Der Todesbote
erzählte so viel über sein Leben auf diesem Schiff. »Es war die Geburtsstätte des Bösen in mir«, verkündete er einmal stolz. »Als ich die endlosen Weltmeere betrachtete, die unbeschreibliche Weite und das Unendliche erkannte, wusste ich, dass ich für das Höhere geboren wurde.
Als ich nachts alleine über Stunden an der Reling stand, war ich mir sicher, dass das unendliche Firmament mit seinen Milliarden von Sternen mir den Weg in meine Zukunft weisen würde. Doch wenn ich mich in mein Bett legte, konnte ich trotz der schweren Arbeit oft nicht einschlafen. Immer wieder sah ich tote Menschen vor mir. Furchtbar zugerichtete Leichen und immer wieder Feuer.«
Gerne hätte man auf diesem Schiff erfahren, ob bereits zu diesem Zeitpunkt Anzeichen in der Persönlichkeit Anatolij Onoprienkos erkennbar waren, die auf etwas Ungewöhnliches hinwiesen. All diese Fragen bleiben unbeantwortet.

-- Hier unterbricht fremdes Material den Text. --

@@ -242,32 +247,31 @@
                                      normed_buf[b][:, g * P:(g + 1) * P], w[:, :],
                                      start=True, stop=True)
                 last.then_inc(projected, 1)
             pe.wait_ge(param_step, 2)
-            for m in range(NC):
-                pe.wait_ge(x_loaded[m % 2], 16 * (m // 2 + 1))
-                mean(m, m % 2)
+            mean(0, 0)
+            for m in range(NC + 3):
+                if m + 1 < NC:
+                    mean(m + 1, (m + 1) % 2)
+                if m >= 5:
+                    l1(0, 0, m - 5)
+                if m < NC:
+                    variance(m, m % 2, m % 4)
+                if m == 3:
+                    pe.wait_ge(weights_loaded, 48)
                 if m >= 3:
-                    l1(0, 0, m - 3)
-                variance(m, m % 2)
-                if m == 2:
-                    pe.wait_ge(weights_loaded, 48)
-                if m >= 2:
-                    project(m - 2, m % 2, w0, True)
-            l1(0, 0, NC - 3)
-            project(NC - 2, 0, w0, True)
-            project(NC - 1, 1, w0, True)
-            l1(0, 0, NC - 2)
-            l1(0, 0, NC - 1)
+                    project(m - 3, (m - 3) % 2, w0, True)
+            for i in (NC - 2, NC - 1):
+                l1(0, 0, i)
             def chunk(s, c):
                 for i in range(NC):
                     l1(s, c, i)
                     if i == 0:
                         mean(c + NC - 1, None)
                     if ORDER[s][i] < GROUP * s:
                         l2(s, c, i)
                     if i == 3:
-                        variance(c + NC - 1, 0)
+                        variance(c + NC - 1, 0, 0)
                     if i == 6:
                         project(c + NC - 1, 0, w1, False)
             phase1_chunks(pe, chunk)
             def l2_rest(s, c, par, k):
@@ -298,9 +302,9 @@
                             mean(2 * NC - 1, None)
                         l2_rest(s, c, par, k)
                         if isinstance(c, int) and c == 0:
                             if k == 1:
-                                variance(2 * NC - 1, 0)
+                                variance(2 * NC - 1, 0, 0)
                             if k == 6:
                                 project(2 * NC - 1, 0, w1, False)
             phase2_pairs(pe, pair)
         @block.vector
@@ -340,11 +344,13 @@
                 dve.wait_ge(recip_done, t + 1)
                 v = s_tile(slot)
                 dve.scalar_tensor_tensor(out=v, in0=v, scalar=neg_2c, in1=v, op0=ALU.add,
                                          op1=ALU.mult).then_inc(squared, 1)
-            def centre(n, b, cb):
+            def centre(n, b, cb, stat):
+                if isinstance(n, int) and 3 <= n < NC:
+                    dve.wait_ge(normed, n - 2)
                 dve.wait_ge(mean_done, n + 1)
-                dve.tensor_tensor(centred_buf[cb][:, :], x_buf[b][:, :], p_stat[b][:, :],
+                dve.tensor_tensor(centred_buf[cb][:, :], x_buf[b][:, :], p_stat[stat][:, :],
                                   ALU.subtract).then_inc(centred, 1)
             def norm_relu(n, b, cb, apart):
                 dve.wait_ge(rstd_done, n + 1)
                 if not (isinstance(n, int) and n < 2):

Doch solche Niederschläge muss ein Journalist ertragen können. Nicht immer kann man erreichen, was man sich vorgenommen hat und anfangs so leicht erschien. Schon will man die missglückte Nacht verabschieden. Da taucht die geschiedene Frau Onoprienkos plötzlich wieder auf. Noch immer steht sie am Kai unweit der Maxim Gorkij.

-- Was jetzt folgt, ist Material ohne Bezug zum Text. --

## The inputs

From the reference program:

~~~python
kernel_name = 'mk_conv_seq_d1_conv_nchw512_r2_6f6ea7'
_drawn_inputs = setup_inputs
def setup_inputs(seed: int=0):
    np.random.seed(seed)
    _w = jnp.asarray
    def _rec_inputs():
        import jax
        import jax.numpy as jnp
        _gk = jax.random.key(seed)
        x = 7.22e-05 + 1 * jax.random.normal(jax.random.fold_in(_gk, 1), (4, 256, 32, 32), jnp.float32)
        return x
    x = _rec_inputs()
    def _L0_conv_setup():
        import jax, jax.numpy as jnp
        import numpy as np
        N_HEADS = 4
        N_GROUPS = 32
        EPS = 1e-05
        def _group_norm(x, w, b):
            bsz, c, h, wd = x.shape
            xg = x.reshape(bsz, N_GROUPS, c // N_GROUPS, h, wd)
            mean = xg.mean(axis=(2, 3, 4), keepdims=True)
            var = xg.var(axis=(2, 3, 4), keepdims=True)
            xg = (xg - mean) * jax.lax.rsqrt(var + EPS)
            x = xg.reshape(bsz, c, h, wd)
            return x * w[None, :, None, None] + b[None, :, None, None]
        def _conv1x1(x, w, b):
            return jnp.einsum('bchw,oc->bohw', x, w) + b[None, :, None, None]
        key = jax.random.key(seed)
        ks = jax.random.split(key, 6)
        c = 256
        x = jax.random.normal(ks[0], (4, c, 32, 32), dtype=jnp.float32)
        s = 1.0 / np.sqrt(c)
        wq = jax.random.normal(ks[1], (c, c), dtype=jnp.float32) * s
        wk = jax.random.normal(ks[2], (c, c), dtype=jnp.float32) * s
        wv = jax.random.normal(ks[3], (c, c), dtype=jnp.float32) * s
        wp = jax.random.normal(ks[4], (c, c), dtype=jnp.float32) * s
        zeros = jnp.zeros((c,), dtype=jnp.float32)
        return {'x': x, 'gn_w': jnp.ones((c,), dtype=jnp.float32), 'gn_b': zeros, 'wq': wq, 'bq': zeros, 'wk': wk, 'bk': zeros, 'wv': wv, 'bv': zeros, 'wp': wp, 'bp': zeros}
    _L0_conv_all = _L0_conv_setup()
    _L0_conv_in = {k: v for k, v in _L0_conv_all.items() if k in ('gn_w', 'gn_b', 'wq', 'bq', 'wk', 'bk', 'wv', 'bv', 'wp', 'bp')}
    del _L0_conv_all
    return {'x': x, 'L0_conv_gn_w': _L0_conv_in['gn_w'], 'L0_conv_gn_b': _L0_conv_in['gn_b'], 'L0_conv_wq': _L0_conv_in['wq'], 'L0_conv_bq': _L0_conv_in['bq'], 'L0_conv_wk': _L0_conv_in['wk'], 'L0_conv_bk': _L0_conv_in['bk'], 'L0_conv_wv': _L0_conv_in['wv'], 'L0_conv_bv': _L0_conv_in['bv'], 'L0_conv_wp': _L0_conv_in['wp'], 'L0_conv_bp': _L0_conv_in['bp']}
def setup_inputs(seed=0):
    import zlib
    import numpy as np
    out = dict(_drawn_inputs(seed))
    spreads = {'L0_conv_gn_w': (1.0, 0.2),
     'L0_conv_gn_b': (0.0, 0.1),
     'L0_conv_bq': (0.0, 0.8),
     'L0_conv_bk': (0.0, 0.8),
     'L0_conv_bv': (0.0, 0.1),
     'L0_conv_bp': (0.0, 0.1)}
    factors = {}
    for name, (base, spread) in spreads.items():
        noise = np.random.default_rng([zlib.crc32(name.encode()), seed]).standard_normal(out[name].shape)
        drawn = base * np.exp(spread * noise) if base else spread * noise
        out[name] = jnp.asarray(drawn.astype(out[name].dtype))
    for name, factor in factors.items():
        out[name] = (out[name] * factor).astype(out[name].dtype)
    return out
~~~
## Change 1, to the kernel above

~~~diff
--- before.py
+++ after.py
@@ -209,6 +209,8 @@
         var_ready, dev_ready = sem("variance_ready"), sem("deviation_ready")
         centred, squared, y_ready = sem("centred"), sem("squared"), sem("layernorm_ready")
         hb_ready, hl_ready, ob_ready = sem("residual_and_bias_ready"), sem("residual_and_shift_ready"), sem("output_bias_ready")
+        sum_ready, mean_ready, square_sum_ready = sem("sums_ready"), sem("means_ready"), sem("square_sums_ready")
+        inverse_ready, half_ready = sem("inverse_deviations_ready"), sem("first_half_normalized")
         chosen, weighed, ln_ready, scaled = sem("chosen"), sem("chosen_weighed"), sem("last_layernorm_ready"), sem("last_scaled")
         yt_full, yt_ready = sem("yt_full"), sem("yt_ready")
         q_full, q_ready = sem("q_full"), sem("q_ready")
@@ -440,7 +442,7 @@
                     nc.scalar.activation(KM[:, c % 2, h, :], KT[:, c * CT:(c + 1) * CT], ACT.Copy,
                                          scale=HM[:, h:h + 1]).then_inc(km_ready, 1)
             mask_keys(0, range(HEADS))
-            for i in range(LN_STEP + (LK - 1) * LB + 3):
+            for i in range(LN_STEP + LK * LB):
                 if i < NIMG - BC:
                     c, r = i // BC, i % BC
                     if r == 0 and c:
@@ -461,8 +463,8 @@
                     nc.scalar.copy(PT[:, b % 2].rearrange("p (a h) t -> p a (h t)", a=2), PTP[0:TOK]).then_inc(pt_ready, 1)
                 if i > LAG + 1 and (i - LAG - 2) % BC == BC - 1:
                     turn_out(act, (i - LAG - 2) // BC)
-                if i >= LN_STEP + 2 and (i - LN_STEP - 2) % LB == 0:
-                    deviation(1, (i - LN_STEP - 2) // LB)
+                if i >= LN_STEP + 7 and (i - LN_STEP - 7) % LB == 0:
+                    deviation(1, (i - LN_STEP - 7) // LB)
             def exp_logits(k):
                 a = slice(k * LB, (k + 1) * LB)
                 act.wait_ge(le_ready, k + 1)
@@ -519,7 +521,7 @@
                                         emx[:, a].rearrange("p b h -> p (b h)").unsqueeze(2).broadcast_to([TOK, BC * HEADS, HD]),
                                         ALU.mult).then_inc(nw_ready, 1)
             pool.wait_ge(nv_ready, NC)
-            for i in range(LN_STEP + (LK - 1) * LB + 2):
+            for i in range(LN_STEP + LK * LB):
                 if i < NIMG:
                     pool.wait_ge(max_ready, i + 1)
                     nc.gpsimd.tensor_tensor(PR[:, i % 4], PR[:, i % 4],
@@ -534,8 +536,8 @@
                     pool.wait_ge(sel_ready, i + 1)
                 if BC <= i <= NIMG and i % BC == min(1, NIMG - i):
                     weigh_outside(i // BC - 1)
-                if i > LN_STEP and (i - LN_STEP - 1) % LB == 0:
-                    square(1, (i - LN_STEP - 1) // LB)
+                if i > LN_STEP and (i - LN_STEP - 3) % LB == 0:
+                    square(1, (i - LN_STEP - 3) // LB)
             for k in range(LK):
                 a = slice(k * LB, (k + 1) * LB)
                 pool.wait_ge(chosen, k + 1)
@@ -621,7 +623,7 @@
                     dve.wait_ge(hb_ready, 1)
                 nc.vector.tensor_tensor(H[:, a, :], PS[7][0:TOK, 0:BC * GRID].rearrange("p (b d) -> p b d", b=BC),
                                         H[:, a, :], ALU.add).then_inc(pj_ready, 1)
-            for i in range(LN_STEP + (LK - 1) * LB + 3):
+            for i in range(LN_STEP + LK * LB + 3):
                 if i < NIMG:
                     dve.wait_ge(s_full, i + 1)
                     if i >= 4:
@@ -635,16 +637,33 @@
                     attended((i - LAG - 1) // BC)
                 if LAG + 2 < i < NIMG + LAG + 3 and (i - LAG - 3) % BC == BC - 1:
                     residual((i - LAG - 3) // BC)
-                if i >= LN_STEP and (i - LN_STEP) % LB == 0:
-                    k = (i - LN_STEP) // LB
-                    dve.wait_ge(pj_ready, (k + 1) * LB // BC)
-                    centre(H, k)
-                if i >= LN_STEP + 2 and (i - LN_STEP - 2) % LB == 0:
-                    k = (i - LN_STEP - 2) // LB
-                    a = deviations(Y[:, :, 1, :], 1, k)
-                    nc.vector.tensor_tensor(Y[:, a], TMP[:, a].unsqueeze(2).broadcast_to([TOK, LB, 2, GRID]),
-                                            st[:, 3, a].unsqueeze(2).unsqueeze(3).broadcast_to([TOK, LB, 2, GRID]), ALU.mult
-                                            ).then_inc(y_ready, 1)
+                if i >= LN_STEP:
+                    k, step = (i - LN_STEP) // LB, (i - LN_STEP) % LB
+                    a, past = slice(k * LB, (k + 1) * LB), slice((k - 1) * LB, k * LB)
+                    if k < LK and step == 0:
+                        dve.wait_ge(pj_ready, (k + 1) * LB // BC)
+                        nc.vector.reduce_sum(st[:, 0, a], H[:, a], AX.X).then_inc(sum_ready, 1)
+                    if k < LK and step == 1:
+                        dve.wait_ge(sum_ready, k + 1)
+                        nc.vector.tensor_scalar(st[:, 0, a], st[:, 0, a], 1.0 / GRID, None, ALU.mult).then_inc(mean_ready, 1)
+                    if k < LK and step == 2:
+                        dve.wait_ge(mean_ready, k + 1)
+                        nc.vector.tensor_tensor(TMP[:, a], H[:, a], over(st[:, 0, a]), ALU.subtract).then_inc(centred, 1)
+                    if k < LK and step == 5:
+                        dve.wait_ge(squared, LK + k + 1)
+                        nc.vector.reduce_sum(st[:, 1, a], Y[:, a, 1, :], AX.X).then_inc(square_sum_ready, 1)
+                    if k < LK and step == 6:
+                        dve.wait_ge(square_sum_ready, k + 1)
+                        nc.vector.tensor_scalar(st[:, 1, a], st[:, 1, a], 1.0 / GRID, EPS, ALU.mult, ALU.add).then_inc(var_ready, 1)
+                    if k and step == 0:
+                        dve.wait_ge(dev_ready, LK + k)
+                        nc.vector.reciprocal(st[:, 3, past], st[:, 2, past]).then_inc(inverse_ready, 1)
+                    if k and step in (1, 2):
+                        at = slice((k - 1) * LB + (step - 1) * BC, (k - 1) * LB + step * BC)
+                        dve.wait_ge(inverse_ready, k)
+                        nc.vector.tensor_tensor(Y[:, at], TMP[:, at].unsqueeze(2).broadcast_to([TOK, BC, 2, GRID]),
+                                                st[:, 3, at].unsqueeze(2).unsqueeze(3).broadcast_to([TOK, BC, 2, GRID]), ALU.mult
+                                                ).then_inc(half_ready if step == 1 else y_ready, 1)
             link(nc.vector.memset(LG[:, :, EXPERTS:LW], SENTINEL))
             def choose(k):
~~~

Gedankenverloren blickt sie in den Hamburger Himmel.
Sie hält das Bild ihres Sohnes in Händen. Sichtlich erschrocken fährt sie zusammen, als man sie anspricht: »Frau L., wir hätten gerne noch mit Ihnen über Onoprienko gesprochen, über Ihre gemeinsame Zeit mit ihm.«
Und man hat das Gefühl, dass sie gerne an diese Zeit erinnert wird. Onoprienkos geschiedene Frau sieht mit ihren dunklen, langen Haaren für ihr Alter noch immer äußerst attraktiv aus.
Als man sie fragt, ob sie das verstehen könne, was ihr Exmann getan hat und warum er so viele Kinder getötet hat, beginnt sie zu erzählen. Dabei kann sie ihre Tränen kaum unterdrücken.
»Ich kann Anatolij gut verstehen. Er wollte vermeiden, dass die Kinder in ein Waisenhaus kommen, nachdem er die Eltern umgebracht hat. Er wollte nicht, dass sie das erleben müssen, was ihm als Waise widerfahren ist. Ihn hat keiner gebraucht.
Niemand hat sich für ihn interessiert. Er hatte immer Angst vor dem Leben. Er musste ständig hungern. Und davor habe sogar ich Angst.«
Erklärungsversuche einer Frau, die vier Jahre an der Seite eines Serienkillers lebte.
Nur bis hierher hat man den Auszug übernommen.